Santraller için üçüncü hayat – DLR Portal

celikci

New member
Yenilenebilir enerjilerden üretilen elektrik önemli dalgalanmalara tabidir: rüzgar türbinleri doğrudan rüzgar gücüne bağlıdır, gökyüzü bulutlu olduğunda bir güneş sistemi hemen daha az elektrik üretir ve geceleri verim sıfıra yakındır. Burada, yenilenebilir enerjilerden enerji üretimi, geleneksel kömür ve gaz yakıtlı elektrik santrallerinde sürekli elektrik üretiminden temel olarak farklıdır.

“Arz güvenliği açısından, yenilenebilir enerjilerden yüksek oranda dalgalanan üretim oranlarında bile elektrik üretimi ve talebini koordine etmek için enerji sistemi her düzeyde daha esnek hale getirilmelidir. Buna elektrik, ısı ve ulaşım sektörlerinin birleştirilmesi de dahildir. ,” diyor Prof. Dr. Karsten Lemmer, enerji ve ulaştırma araştırmalarından sorumlu DLR yönetim kurulu üyesi.

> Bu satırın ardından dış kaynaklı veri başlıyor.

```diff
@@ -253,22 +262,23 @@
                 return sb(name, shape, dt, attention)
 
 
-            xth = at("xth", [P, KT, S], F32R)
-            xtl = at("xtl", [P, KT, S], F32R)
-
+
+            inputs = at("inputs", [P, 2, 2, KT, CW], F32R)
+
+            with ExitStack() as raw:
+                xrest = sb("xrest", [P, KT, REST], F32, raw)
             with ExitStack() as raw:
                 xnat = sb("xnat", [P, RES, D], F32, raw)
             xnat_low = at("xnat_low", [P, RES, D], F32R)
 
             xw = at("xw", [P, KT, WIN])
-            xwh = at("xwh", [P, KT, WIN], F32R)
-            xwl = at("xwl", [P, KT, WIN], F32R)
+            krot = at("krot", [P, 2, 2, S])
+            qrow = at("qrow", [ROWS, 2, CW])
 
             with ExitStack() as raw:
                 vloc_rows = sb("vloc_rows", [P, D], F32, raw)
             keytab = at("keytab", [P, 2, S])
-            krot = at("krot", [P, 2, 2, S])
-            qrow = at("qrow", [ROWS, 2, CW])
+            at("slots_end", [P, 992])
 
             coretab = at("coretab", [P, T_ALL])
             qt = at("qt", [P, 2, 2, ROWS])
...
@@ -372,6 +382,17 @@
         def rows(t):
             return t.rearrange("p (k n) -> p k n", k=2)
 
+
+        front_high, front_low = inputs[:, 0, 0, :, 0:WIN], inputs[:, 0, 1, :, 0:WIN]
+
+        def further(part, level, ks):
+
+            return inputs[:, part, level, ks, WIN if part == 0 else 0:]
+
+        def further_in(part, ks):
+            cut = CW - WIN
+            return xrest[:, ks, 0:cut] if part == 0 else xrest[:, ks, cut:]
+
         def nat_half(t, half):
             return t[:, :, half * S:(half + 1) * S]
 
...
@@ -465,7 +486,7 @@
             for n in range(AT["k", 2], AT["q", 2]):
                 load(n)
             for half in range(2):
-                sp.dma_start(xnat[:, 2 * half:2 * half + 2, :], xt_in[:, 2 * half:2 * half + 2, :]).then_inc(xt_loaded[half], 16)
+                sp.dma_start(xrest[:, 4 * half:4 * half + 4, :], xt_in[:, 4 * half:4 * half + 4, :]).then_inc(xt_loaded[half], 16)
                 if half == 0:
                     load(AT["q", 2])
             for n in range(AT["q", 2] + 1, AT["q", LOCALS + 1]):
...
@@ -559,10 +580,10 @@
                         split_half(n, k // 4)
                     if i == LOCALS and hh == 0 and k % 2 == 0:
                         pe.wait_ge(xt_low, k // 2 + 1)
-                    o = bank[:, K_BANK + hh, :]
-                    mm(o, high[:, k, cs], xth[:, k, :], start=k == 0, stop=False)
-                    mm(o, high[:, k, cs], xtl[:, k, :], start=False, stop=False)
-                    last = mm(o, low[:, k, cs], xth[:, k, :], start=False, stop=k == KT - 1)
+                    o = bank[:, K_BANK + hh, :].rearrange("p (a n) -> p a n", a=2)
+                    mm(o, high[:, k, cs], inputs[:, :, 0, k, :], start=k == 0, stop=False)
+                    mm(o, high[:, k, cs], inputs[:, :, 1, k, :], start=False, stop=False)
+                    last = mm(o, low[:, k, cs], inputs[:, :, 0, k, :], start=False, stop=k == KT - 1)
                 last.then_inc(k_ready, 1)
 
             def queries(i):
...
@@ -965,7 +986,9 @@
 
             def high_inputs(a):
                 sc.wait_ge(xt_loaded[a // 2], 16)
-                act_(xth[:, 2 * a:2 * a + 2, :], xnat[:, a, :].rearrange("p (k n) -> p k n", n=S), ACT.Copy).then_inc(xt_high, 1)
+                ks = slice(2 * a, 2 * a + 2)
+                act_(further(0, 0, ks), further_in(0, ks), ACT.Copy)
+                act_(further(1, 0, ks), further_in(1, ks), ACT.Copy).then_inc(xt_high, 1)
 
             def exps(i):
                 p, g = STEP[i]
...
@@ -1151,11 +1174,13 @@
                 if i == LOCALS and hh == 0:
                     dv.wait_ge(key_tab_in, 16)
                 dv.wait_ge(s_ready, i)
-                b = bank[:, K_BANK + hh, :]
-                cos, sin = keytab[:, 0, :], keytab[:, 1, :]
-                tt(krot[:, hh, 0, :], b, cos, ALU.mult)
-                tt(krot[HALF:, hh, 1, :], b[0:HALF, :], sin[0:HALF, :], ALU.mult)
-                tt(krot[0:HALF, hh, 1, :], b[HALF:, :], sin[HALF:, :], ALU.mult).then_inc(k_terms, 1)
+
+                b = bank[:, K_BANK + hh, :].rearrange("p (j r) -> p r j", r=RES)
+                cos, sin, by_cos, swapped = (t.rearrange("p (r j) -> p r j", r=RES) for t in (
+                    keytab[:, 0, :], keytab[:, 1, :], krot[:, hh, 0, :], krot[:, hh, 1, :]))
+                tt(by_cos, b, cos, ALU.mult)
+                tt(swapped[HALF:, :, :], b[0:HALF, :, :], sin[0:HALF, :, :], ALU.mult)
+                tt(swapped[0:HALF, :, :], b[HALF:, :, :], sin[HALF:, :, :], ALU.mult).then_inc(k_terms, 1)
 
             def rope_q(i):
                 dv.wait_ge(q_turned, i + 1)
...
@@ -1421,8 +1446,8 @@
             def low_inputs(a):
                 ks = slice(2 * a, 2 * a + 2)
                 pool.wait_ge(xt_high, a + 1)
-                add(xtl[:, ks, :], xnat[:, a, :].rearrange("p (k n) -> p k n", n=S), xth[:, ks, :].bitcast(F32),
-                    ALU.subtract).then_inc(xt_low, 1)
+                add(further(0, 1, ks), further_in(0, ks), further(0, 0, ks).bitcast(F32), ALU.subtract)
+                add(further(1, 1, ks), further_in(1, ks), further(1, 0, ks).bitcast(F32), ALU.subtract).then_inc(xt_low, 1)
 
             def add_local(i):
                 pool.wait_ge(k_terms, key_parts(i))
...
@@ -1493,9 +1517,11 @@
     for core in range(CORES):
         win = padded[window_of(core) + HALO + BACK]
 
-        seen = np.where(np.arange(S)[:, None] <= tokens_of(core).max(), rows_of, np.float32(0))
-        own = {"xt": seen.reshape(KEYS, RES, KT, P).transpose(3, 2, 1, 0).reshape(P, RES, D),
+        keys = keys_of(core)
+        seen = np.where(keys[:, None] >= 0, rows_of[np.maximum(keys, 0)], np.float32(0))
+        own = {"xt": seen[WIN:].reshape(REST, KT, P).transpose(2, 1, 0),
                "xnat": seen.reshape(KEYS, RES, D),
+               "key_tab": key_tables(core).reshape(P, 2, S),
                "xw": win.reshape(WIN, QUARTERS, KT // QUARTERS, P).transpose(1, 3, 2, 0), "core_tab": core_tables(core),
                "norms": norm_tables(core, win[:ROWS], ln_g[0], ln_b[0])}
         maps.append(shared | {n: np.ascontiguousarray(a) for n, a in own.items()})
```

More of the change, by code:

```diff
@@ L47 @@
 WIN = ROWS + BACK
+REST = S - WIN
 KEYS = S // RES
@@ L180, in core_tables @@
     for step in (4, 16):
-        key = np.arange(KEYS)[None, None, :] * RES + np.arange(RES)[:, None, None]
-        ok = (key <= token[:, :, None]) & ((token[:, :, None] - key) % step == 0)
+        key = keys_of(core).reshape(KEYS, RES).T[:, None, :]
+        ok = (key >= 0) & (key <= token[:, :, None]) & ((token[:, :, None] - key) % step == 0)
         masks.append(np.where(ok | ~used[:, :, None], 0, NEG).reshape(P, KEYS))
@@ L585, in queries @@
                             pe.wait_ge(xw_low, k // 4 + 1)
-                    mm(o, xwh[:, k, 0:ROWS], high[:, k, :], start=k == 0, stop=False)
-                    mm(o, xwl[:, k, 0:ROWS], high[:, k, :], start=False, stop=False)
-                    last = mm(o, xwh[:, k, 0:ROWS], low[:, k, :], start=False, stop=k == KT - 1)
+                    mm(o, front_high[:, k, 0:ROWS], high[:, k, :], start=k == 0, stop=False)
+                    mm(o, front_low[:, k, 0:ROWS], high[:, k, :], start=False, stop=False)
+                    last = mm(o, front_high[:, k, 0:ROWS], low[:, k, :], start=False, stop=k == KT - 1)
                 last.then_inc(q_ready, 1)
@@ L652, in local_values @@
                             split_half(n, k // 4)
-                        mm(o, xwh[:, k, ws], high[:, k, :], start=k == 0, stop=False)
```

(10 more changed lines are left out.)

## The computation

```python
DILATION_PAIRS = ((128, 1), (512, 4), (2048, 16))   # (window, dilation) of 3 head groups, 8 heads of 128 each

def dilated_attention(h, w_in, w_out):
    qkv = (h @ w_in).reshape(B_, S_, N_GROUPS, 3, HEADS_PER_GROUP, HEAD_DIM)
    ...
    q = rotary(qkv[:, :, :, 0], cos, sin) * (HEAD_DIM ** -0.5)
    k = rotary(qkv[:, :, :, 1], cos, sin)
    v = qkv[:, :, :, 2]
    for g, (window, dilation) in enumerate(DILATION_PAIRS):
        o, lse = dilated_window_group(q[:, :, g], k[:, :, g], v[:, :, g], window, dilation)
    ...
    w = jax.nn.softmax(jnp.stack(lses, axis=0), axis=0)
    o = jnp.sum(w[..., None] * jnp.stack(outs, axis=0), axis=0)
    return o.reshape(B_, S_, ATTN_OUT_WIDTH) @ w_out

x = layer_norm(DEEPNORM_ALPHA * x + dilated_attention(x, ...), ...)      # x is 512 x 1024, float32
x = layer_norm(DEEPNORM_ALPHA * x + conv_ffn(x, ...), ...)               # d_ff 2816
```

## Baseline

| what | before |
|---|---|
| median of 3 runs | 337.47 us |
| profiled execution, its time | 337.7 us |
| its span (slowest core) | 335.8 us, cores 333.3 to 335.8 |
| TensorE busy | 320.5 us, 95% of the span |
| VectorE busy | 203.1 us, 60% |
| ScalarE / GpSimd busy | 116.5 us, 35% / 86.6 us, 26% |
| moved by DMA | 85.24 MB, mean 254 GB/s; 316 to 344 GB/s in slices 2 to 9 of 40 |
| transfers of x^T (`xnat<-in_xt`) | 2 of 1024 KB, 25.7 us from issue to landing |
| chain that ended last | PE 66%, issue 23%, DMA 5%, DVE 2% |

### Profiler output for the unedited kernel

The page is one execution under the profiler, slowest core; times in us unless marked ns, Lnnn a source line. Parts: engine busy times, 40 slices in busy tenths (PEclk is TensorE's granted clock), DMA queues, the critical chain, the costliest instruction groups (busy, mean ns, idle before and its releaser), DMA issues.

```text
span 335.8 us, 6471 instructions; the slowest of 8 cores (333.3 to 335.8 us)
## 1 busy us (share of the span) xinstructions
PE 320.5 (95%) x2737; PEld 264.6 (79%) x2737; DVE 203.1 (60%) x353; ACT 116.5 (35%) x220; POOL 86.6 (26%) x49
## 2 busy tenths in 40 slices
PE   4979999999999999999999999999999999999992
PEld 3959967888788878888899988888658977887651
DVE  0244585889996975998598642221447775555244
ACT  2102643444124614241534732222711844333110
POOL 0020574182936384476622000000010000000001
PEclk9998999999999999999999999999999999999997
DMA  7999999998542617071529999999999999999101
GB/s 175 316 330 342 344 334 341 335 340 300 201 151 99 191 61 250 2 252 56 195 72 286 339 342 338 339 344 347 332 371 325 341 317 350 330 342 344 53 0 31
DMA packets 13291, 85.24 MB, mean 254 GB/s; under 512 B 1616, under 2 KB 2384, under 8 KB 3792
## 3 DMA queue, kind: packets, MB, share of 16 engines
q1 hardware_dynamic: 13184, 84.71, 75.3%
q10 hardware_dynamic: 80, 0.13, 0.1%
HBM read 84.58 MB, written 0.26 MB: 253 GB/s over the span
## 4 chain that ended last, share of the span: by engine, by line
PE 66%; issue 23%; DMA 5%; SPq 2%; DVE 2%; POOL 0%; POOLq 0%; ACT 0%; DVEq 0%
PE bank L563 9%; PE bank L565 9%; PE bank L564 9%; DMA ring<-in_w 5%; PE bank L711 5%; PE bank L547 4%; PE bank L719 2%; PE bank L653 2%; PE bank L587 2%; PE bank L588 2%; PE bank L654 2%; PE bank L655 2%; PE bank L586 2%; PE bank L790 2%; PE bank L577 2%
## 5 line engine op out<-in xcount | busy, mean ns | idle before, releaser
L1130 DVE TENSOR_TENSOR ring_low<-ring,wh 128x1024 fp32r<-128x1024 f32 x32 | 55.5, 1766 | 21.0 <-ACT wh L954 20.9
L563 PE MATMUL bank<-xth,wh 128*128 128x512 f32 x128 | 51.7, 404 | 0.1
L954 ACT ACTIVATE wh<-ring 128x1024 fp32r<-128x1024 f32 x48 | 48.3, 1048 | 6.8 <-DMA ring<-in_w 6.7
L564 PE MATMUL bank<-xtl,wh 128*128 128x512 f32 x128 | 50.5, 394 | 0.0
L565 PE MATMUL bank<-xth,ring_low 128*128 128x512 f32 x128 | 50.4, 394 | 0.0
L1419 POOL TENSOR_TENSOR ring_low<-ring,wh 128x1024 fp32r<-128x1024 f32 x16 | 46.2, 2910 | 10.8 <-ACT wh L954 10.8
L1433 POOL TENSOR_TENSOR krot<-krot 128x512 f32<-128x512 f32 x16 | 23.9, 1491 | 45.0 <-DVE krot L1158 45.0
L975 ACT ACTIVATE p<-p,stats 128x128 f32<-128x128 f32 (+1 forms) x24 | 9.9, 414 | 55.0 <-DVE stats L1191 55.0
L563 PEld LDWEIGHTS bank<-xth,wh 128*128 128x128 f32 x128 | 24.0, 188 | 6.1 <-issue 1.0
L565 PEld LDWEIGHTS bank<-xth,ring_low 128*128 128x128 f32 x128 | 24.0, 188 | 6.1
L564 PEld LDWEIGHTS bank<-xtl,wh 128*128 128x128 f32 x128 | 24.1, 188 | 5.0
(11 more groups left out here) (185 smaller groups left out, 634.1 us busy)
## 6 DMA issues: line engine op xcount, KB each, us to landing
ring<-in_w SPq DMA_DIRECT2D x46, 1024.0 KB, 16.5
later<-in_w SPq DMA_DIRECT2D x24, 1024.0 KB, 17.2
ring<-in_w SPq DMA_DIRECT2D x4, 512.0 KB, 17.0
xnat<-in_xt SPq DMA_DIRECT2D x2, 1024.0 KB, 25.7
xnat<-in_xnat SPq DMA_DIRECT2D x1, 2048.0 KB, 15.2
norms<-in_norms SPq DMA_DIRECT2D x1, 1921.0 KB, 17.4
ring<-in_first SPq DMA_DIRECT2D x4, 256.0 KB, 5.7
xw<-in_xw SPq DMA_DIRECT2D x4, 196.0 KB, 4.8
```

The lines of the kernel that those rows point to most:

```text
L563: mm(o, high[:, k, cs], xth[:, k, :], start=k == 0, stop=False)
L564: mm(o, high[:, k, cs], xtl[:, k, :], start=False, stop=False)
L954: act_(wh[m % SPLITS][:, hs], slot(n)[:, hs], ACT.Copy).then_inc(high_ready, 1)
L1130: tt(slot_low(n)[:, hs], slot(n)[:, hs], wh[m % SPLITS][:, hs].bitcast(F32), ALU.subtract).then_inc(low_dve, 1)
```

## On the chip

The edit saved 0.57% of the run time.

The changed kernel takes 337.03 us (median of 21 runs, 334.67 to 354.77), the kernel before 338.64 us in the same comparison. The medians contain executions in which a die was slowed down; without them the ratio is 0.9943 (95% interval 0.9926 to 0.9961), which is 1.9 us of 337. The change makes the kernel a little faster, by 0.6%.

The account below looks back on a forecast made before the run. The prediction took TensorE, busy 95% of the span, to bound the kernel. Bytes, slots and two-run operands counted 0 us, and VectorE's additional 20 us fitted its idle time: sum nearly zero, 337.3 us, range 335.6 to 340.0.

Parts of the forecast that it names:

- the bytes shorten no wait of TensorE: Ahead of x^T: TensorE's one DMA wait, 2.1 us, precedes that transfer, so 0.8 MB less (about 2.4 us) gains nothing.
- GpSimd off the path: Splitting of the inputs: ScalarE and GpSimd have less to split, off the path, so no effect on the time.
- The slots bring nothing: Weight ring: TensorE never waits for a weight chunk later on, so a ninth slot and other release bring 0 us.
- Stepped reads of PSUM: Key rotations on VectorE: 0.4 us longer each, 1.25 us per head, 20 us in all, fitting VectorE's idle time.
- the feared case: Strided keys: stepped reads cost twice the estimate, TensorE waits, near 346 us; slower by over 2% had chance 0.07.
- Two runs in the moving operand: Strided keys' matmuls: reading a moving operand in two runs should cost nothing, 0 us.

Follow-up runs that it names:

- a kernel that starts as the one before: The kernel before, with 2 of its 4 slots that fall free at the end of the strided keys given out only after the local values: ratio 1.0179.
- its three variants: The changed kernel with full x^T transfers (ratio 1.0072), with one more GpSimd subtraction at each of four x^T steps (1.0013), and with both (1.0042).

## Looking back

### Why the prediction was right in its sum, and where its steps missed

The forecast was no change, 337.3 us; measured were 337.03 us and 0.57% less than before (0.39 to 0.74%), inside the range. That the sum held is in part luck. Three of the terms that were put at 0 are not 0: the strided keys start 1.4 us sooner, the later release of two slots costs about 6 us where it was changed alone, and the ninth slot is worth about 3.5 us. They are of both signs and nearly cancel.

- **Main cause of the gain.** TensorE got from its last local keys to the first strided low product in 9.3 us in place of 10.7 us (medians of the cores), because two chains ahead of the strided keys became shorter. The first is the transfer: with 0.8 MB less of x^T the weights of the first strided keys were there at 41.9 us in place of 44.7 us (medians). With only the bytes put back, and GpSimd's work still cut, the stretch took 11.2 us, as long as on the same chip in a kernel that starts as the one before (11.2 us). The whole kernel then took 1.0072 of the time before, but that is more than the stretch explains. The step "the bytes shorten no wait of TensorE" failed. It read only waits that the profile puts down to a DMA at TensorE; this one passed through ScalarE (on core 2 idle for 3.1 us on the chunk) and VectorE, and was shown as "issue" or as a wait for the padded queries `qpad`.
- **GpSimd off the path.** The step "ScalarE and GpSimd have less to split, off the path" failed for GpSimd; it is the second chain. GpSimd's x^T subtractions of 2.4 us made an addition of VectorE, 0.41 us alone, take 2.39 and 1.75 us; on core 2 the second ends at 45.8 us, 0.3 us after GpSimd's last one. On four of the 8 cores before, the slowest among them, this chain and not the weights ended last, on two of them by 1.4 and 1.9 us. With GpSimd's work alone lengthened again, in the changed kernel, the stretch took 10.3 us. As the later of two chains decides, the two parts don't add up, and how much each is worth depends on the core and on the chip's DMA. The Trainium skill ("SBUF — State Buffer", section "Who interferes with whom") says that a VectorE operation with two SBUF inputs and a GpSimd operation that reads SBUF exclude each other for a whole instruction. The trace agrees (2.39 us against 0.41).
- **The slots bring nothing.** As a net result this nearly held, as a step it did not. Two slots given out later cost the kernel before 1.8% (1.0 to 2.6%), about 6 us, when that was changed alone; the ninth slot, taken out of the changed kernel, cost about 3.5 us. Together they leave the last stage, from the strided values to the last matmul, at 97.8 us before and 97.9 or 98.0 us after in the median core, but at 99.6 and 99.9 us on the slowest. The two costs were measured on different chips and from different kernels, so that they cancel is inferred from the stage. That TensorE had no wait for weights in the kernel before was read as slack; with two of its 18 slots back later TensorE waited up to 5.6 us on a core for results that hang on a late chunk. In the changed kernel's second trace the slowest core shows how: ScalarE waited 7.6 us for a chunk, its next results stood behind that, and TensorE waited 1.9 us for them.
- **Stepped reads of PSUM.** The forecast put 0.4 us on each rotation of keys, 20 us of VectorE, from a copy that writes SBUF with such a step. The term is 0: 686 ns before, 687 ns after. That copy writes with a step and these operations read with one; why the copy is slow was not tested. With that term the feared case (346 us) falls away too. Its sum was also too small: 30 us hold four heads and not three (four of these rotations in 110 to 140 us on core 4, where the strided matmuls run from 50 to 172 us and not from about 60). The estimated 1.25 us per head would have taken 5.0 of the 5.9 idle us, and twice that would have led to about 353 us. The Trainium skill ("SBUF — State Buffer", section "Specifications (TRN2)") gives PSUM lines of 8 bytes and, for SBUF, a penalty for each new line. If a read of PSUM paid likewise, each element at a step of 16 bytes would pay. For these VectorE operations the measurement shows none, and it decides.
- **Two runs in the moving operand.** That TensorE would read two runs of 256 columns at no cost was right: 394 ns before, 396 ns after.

Yüksek partikül ve CO2 emisyonuna sahip kömürle çalışan termik santraller “dev termik piller” haline geliyor

Enerji geçişinin başarısı, yeni depolama teknolojilerinin geliştirilmesine bağlıdır. Bu nedenle, Rhenish Revier’deki bir elektrik santrali sahasında gerçek bir laboratuvar olarak bir ısı depolama elektrik santrali inşa edilecek. Bu pilot tesisin inşasının ve işletilmesinin amacı, erimiş tuz ısı depolama tanklarını kapsamlı bir pratik teste tabi tutmaktır.

DLR Teknik Termodinamik Enstitüsü Direktörü Prof. Dr. André Thess, “Termal depolama sistemleri, gigawatt-saat ölçeğinde ideal enerji depolama sistemleri olma potansiyeli sunuyor” diye açıklıyor. “Konumdan bağımsız ve aynı zamanda uygun maliyetli, yüksek performanslı, yüksek verimli enerji depolama sistemlerine ihtiyacımız var. Bunlar, geleceğin yenilenebilir enerjilere dayalı bir enerji sistemi için hayati önem taşıyor.” Çevre dostu rüzgar ve güneş enerjisi üretimindeki güçlü dalgalanmalar ancak depolama yardımıyla dengelenebilir ve aynı zamanda son derece dinamik olan enerji talebi karşılanabilir.

Yıkmak yerine kullanın

DLR Güneş Araştırmaları Enstitüsü Başkanı Prof. hala yeni ve çok verimli – korunabilir. Ve enerji santrallerinin ‘ilk ömründen’ altyapıyı alarak büyük ölçüde devralındı, dönüşüm çok büyük maliyetlerden tasarruf sağlıyor ve işler elde tutulabiliyor”.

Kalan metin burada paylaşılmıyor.